L'échelle descendue, je traversai la pièce et saisis le combiné tendue par la maîtresse de maison et son visage toujours fermé.

-Allô, Ester Rosonn à l'appareil.

-Ah, Madame Rosonn, je parviens enfin à vous contacter. Répond une voix grave mais féminine à l'autre bout du combiné. Parlementaire Acha Kabiyene, au téléphone. Votre avocat...

-Oui, j'ai été prévenue, Madame Kabiyene. Répondis-je.

-Ah! Parfait, dans ce cas. Vous êtes particulièrement difficile à contacter, malgré votre omniprésence dans les médias de nos jours.

-J'ai laissé des instructions au Señor Valerio. Répondis-je simplement. Quant aux médias, je n'y ai que peu d'accès là où je réside actuellement, et n'ai donc pas vraiment conscience de ce qui s'y dit. C'est pourquoi j'aimerai savoir pour quelle raison me contactez vous?

-Bien sûr, Madame.

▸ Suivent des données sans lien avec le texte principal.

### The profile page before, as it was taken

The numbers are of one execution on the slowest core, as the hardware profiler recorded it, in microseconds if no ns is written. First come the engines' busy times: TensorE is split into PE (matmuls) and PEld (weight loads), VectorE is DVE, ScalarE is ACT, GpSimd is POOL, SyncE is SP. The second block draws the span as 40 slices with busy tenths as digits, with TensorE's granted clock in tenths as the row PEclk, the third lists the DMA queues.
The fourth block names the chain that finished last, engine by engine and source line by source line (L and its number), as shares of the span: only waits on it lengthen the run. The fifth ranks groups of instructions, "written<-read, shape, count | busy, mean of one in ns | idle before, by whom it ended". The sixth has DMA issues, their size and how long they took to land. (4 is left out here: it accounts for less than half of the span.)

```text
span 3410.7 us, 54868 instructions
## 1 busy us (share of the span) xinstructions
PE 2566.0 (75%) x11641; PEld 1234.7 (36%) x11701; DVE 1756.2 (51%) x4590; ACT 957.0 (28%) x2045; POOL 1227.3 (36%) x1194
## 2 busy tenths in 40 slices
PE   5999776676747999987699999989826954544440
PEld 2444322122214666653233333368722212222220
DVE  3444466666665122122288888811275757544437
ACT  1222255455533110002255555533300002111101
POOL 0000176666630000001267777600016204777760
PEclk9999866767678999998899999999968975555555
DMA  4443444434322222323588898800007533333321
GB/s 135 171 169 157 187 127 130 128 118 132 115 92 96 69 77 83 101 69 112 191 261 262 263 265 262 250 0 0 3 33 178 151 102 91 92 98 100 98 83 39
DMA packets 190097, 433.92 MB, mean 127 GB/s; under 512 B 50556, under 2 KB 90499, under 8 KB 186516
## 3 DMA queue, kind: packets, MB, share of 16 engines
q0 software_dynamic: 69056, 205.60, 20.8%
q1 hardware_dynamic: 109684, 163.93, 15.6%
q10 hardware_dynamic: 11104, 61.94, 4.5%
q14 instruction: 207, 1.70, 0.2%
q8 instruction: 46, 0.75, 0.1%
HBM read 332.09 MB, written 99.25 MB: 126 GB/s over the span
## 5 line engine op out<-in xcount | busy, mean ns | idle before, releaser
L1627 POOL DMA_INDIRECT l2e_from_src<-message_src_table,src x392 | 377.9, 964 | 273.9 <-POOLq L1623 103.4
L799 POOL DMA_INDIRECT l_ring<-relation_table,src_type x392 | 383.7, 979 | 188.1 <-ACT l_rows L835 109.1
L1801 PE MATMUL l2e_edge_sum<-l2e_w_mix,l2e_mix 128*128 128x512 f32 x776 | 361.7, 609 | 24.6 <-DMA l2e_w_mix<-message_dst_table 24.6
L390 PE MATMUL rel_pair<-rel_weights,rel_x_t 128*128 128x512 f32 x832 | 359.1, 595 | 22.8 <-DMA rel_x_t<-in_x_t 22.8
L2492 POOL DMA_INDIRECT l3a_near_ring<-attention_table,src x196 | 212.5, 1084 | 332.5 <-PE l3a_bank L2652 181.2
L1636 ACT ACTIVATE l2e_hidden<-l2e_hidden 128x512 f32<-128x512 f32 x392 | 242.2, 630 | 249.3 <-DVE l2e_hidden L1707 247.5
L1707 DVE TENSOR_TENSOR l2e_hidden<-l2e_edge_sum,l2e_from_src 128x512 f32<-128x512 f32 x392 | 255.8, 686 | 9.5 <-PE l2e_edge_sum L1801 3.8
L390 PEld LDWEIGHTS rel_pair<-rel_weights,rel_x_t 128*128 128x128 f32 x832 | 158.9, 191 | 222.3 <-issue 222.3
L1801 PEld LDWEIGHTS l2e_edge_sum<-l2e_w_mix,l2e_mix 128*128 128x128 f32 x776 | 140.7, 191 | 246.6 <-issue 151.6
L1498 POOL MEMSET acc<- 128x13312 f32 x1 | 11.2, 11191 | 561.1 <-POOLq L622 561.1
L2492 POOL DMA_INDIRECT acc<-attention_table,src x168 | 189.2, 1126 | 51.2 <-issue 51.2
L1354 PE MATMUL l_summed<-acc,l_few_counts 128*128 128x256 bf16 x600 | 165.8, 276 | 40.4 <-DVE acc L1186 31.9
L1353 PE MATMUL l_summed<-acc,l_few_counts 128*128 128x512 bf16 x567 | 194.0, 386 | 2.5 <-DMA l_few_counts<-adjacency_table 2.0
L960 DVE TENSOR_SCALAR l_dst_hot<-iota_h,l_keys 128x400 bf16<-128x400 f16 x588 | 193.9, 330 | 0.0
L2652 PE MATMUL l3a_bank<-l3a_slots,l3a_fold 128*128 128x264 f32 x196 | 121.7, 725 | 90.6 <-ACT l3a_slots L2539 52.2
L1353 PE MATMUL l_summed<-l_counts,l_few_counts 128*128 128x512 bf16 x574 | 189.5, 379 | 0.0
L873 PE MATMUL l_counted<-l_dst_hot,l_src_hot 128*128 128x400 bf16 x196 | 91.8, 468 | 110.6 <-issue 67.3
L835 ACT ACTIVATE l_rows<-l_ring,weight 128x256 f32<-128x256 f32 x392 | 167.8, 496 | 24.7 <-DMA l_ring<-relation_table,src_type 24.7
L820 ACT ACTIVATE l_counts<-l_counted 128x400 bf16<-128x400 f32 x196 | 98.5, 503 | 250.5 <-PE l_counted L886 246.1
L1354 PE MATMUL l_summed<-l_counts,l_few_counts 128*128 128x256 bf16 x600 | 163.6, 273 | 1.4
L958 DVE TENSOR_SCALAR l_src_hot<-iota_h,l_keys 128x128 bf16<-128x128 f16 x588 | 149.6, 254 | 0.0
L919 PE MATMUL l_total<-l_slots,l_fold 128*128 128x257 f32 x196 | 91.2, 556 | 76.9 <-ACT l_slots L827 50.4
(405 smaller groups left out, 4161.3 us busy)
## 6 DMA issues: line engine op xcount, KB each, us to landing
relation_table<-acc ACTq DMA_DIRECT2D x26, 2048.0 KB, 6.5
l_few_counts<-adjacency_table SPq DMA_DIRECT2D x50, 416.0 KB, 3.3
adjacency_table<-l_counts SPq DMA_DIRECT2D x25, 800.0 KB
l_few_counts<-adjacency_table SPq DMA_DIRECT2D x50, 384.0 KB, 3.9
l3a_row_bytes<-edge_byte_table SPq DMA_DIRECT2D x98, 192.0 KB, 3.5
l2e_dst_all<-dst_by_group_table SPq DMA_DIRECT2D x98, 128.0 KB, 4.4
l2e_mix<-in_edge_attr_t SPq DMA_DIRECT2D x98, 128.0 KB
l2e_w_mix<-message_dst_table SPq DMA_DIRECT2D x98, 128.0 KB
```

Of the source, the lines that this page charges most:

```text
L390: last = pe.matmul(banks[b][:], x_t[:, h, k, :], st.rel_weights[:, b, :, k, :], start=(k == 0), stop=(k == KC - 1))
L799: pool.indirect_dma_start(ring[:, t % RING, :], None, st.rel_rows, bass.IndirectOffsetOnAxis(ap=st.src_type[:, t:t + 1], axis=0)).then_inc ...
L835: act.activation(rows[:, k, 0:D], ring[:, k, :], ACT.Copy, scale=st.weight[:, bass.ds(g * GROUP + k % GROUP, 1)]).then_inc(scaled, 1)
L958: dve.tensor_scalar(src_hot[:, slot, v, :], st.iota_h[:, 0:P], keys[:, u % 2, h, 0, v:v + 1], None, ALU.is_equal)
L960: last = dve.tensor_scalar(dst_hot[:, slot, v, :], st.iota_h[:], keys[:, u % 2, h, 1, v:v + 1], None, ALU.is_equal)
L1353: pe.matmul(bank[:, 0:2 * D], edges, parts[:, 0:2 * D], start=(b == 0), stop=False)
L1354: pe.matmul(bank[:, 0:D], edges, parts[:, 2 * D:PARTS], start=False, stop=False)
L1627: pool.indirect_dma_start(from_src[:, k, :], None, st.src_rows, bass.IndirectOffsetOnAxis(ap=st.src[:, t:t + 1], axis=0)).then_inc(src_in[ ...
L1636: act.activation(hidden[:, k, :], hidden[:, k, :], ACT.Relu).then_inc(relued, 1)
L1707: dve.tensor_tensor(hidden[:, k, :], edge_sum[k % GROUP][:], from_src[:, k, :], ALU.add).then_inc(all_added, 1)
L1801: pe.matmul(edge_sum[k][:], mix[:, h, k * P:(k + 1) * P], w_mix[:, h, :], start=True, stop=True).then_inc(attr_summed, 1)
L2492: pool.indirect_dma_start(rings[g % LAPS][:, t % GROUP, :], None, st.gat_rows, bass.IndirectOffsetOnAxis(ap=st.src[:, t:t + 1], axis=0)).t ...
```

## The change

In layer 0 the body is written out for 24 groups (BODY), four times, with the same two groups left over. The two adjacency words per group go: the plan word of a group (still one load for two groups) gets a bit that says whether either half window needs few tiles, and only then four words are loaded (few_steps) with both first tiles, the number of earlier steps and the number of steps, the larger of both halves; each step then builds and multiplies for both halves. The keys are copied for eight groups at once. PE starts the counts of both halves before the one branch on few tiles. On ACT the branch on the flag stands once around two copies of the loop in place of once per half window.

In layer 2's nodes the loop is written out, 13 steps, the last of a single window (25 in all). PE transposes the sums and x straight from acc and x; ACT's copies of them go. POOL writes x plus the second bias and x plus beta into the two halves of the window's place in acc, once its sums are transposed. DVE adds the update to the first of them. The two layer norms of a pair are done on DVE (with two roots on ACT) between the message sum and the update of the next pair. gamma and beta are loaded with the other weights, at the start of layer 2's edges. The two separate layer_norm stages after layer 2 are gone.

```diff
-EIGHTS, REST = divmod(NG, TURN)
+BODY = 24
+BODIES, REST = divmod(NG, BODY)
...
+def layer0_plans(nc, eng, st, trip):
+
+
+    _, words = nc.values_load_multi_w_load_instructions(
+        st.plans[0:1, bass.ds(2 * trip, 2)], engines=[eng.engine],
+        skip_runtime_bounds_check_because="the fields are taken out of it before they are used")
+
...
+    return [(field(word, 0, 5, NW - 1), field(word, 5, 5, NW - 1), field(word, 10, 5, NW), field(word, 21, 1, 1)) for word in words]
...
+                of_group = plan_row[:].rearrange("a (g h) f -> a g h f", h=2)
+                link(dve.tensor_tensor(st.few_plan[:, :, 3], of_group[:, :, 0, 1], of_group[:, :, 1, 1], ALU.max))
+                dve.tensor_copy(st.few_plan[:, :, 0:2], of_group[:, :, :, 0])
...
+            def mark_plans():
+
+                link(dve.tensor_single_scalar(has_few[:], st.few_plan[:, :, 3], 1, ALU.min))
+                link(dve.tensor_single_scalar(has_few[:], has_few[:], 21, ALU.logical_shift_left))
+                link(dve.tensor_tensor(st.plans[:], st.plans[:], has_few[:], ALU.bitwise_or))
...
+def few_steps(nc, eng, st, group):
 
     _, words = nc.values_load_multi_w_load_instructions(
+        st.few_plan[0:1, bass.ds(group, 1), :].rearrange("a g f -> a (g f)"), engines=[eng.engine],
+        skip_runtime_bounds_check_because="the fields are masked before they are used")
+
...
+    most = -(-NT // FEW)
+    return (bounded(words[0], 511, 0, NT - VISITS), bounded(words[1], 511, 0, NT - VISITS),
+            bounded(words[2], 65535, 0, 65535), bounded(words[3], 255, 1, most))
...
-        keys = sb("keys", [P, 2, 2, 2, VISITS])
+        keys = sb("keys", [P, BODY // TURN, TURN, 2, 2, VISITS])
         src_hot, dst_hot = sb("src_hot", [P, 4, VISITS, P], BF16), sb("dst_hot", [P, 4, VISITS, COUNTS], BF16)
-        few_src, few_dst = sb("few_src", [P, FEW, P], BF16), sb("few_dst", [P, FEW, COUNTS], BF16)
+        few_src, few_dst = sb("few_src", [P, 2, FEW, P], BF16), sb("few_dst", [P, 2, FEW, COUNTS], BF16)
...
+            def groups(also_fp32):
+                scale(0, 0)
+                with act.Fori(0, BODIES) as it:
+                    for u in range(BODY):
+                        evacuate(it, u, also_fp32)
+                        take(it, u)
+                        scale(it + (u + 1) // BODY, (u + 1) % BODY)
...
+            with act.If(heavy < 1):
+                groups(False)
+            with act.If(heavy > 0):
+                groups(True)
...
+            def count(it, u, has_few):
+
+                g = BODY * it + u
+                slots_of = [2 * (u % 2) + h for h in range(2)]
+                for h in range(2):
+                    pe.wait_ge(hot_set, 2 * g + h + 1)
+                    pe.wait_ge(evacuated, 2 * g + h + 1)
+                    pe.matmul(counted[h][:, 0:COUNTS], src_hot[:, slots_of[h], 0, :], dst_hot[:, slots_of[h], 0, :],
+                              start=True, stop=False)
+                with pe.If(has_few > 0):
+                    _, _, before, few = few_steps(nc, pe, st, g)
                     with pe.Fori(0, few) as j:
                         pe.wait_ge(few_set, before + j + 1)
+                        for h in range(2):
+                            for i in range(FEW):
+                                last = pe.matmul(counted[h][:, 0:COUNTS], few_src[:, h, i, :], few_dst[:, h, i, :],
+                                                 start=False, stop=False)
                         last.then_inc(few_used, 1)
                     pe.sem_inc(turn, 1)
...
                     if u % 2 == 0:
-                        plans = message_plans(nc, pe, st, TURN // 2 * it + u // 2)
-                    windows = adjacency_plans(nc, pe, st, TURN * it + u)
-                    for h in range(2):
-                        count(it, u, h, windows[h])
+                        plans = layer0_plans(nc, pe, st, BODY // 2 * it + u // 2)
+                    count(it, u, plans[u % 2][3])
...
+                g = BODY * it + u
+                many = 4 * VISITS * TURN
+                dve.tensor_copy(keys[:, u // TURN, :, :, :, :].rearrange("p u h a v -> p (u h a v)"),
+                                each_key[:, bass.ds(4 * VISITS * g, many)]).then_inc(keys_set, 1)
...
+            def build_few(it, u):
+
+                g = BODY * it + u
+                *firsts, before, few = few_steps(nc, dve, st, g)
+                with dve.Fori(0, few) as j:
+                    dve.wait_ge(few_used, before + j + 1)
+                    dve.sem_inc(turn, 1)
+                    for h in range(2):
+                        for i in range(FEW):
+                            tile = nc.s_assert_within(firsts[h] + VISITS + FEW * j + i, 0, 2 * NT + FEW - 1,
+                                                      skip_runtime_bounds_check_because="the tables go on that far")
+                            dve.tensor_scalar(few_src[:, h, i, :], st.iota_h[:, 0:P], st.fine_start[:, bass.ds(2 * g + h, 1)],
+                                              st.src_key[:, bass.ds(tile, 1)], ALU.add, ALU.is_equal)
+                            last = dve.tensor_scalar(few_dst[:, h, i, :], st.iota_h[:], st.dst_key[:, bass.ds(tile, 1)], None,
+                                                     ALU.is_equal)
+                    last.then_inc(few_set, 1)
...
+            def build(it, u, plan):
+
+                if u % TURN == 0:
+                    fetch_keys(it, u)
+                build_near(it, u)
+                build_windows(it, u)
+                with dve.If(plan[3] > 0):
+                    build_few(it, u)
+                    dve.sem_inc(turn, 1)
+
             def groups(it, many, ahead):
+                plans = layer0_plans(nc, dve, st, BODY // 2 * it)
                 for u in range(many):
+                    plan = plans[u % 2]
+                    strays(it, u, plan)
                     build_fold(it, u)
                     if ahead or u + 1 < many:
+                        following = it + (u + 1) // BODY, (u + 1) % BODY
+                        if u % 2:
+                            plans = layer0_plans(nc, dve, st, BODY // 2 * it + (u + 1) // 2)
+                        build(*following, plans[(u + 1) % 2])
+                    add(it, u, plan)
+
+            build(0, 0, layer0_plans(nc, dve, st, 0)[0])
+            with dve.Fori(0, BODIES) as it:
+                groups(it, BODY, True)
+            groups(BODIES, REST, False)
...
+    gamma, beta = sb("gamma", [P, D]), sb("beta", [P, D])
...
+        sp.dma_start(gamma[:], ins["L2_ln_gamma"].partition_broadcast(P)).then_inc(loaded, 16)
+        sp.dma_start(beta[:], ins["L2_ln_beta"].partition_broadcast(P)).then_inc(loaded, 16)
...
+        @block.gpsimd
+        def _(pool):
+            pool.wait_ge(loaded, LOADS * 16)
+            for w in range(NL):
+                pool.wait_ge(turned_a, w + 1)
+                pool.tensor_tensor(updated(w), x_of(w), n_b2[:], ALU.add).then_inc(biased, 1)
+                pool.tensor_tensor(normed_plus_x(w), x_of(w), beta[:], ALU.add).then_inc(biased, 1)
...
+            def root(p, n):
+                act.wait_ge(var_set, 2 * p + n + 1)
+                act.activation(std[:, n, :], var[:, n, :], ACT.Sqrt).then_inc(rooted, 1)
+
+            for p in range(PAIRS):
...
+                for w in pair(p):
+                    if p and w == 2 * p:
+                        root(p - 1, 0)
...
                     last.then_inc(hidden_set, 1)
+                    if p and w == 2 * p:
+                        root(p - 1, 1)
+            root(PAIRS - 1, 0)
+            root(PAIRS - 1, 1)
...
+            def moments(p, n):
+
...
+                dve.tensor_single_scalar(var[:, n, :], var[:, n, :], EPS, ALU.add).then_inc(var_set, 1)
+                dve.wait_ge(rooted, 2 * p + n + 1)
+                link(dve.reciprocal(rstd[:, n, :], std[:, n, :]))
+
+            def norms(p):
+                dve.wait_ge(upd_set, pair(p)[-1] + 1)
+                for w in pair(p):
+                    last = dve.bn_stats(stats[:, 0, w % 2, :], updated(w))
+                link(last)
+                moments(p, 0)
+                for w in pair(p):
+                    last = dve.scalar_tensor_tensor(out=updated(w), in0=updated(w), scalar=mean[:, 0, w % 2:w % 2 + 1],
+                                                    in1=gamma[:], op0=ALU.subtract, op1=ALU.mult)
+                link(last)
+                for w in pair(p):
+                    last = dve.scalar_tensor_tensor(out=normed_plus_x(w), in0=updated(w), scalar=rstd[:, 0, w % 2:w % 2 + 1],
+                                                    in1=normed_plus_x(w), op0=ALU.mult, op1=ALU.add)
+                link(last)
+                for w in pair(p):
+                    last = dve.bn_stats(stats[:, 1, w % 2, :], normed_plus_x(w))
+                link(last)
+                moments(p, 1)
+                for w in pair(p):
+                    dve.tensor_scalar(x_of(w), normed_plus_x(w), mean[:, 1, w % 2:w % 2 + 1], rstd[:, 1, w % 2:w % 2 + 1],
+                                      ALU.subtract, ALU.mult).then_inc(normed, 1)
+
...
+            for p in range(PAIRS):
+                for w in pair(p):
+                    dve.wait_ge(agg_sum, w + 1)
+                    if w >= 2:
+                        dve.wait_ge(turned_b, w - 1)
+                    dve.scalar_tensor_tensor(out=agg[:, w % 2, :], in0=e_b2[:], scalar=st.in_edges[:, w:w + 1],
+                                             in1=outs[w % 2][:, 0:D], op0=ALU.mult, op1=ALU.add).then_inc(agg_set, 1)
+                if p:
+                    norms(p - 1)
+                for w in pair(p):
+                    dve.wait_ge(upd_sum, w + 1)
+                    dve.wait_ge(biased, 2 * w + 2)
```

S'empressa de répondre Acha Kabiyene. Comme vous devez vous en douter, vous êtes devenue une figure emblématique de la lutte pour l'égalité des suomen, et avez fait prendre conscience à beaucoup de personnes, y compris moi même, de l'ampleur du scandale d'état que recèle le traitement de cette minorité par les autorités de notre pays. La question est en passe de devenir un thème central de la présidentielle à venir, et notre parti ainsi que notre candidat souhaitent mettre en avant leur programme concernant la question suomen.